Overtime - rules can be strict

Ed Canning

Most people are aware that if you work more than 44 hours in a week, you are entitled to be paid time and a half for each hour in excess of 44. There are many exceptions to this rule. Many professionals are not entitled to overtime including lawyers (oh boo hoo). There is also an exception for supervisory employees. In Ontario, overtime does not apply to people whose work is supervisory or managerial in character and who perform non-supervisory or non-managerial tasks on an irregular or exceptional basis. Employment Standards Acts across the country have very similarly worded exclusions.  

A man we will call Gordon worked as a sous-chef in Calgary for a popular restaurant. One of his responsibilities was interviewing prospective employees although he did not make the final hiring decision. Gordon did the food ordering and dealt with wholesalers. As one of the senior kitchen staff, Gordon would set tasks and priorities for the other staff on a daily basis. Of course Gordon also did a lot of hands on cooking.

When Gordon made a claim for unpaid overtime through the Alberta Ministry of Labour, the employer said that these critical responsibilities made Gordon the supervisor and he was not entitled to time and a half pay after working more than 44 hours in a week.

Gordon had a different story. Gordon didn’t have keys to the restaurant because the owner gave evidence that he only let people he trusted have keys. The only person who could decide if somebody was hired or not was the owner. Although Gordon could recommend a hiring, so could anyone.

On the one occasion when Gordon tried to discipline another staff member, it was quickly made clear to him in no uncertain terms that he ought not to be disciplining anyone in the restaurant.

It is always amazing that no matter what the stakes, some people cannot put their ego aside. When the owner of the restaurant was giving evidence in this case, he made the following four statements:  1. I am like God in my restaurant; 2. Nobody else makes decisions; 3. I don’t need people to help me run the restaurant; 4. I am everything in the restaurant.

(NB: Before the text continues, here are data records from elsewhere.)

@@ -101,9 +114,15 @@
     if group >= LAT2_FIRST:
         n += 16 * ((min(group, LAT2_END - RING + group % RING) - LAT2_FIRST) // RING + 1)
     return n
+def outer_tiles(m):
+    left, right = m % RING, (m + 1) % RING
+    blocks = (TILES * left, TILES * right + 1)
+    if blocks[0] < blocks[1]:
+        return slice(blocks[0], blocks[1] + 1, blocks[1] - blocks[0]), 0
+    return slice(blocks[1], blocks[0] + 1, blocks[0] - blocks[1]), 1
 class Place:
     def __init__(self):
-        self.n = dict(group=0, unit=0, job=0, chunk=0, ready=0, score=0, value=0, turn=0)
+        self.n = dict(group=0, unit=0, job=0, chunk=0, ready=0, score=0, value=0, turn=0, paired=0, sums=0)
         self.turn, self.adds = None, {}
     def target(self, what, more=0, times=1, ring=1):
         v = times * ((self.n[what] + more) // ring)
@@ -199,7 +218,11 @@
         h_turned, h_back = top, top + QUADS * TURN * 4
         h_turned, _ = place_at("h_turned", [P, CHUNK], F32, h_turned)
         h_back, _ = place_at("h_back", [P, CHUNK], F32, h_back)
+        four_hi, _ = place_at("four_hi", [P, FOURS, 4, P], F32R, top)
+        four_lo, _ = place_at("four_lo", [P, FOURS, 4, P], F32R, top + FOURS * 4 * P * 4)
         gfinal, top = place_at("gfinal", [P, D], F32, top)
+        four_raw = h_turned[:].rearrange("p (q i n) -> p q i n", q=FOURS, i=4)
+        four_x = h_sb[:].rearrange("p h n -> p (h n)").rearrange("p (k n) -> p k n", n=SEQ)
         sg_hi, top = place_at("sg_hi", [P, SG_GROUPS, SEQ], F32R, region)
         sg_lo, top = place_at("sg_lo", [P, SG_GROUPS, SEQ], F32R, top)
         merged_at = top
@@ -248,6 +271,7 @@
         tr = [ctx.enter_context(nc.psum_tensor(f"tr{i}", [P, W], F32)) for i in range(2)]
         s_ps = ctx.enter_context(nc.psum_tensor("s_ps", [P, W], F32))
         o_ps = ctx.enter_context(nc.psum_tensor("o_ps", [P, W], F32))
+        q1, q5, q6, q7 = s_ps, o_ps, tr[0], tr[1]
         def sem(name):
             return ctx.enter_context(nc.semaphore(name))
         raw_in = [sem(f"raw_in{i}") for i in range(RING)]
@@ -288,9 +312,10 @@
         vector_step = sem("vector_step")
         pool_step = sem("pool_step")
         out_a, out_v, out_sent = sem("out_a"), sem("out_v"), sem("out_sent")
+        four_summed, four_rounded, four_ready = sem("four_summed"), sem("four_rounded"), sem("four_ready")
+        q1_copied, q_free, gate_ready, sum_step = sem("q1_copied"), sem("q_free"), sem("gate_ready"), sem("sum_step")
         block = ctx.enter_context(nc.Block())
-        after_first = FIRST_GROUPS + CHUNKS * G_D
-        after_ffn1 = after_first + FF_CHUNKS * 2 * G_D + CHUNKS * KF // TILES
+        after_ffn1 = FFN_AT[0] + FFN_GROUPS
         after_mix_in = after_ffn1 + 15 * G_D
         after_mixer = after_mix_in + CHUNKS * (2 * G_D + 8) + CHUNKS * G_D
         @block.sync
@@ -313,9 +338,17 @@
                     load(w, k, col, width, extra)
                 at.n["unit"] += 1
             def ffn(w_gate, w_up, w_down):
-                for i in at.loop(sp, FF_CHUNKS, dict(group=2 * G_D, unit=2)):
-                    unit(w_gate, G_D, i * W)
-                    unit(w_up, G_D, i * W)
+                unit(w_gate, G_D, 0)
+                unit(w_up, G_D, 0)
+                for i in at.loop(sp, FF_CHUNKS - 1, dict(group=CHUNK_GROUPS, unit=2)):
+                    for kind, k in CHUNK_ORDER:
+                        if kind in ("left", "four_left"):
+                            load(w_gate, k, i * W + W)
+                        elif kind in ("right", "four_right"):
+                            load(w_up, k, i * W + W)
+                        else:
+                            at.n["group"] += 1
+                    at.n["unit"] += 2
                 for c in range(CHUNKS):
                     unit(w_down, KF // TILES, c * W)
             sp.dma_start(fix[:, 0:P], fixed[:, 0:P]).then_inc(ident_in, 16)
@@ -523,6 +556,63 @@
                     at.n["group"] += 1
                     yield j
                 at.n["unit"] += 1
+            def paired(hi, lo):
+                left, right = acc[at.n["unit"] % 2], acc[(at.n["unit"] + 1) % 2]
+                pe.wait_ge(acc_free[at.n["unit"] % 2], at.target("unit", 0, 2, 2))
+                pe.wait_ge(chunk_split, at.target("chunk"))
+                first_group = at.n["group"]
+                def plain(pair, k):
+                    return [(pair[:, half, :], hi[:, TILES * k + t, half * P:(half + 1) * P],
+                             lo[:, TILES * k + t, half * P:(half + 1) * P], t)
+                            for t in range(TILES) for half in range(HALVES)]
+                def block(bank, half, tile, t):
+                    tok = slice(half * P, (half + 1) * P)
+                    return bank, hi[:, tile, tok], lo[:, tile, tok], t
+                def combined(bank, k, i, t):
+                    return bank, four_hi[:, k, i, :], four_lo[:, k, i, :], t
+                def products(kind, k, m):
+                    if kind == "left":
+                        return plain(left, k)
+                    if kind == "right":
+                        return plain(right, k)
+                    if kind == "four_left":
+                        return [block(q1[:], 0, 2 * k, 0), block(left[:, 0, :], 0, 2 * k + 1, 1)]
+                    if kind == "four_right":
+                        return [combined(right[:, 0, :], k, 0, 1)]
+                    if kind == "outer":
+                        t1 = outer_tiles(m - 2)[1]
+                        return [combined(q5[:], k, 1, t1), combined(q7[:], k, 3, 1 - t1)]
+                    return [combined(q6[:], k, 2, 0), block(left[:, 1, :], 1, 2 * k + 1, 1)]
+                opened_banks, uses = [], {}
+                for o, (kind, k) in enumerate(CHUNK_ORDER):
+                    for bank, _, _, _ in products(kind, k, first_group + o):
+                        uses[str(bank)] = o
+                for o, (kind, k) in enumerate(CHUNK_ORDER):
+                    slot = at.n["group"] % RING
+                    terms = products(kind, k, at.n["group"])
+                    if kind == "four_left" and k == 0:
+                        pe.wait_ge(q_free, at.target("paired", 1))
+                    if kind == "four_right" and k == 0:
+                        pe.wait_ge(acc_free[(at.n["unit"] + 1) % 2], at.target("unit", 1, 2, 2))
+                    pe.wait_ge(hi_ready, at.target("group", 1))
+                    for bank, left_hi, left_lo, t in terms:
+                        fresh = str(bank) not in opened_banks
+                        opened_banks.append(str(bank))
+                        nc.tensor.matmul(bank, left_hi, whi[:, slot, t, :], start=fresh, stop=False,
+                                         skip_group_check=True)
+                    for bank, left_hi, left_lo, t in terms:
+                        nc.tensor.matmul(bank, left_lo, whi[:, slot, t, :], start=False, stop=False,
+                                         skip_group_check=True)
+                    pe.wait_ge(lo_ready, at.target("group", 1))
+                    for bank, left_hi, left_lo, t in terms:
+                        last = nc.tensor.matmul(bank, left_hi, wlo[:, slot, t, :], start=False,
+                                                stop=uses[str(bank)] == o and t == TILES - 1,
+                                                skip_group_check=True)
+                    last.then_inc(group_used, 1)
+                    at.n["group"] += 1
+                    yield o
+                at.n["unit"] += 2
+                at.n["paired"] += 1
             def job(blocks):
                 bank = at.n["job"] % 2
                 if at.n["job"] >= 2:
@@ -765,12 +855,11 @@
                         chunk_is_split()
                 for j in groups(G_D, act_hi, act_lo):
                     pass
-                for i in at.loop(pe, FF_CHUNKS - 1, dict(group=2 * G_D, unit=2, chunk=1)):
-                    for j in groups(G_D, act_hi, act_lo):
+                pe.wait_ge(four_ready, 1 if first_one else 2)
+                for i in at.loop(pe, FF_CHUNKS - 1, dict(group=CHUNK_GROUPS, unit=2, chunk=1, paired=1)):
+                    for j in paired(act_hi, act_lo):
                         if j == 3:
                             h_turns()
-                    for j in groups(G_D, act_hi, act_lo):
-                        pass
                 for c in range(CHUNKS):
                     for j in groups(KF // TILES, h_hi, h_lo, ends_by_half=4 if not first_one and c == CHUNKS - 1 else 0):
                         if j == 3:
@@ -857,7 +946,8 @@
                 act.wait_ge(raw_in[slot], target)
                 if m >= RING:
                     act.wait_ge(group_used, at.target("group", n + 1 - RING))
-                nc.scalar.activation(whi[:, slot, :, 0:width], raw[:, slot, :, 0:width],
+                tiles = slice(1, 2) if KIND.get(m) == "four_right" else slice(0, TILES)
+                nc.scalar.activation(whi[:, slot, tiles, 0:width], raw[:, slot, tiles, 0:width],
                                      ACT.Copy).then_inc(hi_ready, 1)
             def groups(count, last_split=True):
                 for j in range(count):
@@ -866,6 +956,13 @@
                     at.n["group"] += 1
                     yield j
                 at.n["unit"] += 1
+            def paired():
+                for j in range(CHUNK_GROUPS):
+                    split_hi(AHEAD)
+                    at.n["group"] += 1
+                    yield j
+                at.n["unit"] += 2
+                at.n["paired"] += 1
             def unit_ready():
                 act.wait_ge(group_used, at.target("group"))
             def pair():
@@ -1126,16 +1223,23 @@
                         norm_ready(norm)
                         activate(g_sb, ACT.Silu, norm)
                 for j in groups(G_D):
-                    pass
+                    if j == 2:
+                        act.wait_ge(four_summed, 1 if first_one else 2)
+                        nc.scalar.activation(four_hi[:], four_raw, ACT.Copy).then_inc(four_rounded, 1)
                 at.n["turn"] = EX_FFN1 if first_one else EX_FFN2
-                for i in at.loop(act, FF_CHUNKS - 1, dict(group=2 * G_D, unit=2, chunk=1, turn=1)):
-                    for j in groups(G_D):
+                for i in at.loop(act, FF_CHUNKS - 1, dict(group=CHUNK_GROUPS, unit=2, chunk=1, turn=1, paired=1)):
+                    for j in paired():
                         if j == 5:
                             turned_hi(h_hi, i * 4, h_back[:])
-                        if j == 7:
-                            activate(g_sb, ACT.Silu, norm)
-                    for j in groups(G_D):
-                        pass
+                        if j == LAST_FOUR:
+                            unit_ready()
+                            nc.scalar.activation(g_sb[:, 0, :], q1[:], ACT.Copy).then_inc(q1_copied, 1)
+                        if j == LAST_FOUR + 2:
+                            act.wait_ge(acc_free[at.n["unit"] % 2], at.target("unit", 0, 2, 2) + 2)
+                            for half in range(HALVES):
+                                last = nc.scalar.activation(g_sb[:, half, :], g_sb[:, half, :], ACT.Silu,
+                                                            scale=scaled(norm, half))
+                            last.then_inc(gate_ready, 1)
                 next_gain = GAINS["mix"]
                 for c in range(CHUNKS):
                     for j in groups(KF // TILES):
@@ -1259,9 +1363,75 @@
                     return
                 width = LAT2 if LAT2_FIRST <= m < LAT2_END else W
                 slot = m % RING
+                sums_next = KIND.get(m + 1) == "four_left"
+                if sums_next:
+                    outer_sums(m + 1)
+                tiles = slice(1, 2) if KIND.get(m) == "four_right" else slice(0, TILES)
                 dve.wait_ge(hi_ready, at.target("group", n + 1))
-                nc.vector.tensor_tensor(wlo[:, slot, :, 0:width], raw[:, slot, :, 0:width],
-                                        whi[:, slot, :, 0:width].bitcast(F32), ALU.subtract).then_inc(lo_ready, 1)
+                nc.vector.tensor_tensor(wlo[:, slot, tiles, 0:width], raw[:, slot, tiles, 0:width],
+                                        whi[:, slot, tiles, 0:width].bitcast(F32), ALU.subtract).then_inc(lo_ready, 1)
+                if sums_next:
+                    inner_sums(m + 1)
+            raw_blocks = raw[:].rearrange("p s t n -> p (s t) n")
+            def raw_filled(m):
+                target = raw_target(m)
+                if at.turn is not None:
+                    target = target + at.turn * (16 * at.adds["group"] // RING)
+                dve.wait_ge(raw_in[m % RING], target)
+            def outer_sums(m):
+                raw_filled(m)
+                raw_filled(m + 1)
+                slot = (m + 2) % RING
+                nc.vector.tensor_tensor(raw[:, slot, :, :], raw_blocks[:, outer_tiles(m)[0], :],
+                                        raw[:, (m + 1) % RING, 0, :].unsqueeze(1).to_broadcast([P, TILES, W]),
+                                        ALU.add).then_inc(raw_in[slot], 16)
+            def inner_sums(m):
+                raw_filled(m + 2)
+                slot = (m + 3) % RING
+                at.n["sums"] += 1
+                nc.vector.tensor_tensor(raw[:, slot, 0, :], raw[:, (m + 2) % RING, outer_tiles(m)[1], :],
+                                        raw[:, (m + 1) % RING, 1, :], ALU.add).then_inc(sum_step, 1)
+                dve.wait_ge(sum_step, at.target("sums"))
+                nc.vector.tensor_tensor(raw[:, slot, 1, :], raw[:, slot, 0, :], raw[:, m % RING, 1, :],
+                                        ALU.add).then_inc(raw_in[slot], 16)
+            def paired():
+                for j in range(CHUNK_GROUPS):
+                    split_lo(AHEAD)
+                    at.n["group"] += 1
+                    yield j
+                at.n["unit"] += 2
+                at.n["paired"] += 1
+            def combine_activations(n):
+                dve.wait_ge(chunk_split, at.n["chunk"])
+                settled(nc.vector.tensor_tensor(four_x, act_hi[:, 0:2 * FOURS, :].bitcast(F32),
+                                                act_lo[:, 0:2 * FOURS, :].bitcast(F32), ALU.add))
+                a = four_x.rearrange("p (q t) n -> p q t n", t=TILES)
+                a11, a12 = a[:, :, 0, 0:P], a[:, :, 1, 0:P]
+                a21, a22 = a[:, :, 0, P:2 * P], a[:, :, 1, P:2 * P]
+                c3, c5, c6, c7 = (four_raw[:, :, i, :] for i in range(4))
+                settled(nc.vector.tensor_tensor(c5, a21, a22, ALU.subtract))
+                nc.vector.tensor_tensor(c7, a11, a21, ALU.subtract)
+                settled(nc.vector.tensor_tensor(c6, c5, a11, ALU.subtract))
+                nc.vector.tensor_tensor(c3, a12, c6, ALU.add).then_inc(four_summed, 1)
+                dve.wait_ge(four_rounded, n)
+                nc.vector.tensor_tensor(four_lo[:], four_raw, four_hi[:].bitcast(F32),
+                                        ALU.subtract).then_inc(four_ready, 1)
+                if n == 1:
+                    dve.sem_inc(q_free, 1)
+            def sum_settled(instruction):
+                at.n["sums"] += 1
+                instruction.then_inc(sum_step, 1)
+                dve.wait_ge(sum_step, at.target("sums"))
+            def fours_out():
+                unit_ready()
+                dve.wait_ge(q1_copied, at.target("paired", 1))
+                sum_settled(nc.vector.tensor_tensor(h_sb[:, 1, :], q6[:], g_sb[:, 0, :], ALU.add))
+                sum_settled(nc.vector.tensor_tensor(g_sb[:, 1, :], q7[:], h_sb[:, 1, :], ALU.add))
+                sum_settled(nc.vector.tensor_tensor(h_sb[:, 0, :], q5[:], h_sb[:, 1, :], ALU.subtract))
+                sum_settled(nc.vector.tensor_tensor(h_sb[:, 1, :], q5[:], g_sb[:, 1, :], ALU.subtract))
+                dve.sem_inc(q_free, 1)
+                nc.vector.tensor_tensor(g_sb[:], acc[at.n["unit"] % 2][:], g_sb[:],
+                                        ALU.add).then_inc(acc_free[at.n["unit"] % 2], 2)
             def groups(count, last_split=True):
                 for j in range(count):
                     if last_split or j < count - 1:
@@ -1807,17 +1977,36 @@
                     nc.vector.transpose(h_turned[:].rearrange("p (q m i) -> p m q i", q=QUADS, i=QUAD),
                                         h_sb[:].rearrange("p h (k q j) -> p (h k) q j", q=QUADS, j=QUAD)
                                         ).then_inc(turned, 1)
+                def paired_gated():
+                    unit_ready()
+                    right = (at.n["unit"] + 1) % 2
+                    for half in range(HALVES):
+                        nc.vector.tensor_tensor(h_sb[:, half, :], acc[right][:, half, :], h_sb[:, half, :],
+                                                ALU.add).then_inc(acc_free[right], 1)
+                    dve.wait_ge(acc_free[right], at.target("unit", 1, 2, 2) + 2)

Although the owner had what he perceived to be his moment in the sun and a temporary stage to let his ego reign, his complete lack of humility probably cinched the case for Gordon. He was found not to be a supervisory employee and entitled to overtime.

Every Employment Standards Act in this country puts a responsibility on the employer to keep track of, and record, all hours worked by employees, whether they are entitled to overtime or not.

Since the restaurant did not think Gordon was entitled to overtime and paid him a straight salary, they never required him to punch in or out. They had no records of how much Gordon worked. Gordon claimed to have kept track of his hours starting after he complained that he was working excessive hours and nobody cared.

When an employer fails to keep track of employee’s hours and an overtime claim is made, the employer is left at the mercy of the employee. In Gordon’s case, the Employment Standards Act officer discounted the hours submitted by Gordon because he thought they were exaggerated to some extent but a significant award of overtime pay plus the vacation pay owing on that amount was  still made.

In its last stand against this claim, the employer claimed that a $10,000.00 bonus that Gordon had received while he worked for the restaurant was compensation for extra hours worked.

It argued that the owner of the restaurant, being the lovely guy that he was, decided to reward his employee for the extra hours even though there was no legal entitlement. That would make some sense.

The problem is that every employer who has ever paid any gratuitous bonus argues that that amount was in compensation for unpaid vacation pay or overtime or statutory holiday pay.

However, the rules are very strict. If it does not appear on a pay stub recorded specifically as being paid on account of one of those entitlements, the employer is out of luck.   I have been in the position of trying to defend good employers who treat their employees well who have been caught by this “technicality”. They honestly believed that the employee was not entitled to overtime or that they had calculated statutory holiday pay correctly. While ignorance of the law is never an excuse, their intent was good. These same employers have paid employees who were off sick even though they didn’t have to and occasionally provided gratuitous bonuses. Then they have to let somebody go because of a slowdown in business or the employees own misconduct and suddenly the gratitude is gone. They are suddenly facing one of these claims and I have to tell them that all the good things they have done in the past count for nothing.

I always tell them, however, never to stop doing the good things. Many employees over many years will, in fact, appreciate that they are a good employer and they will make such a complaint. The employer is creating a workplace in which everyone likes to work. Becoming cynical and mean-spirited with their employees because of one unfair claim every ten years is not only unfair, it constitutes shooting themselves in the foot.

As published in the Hamilton Spectator, December 28, 2009 Ed Canning practices labour and employment law representing both employers and employees with Ross & McBride LLP.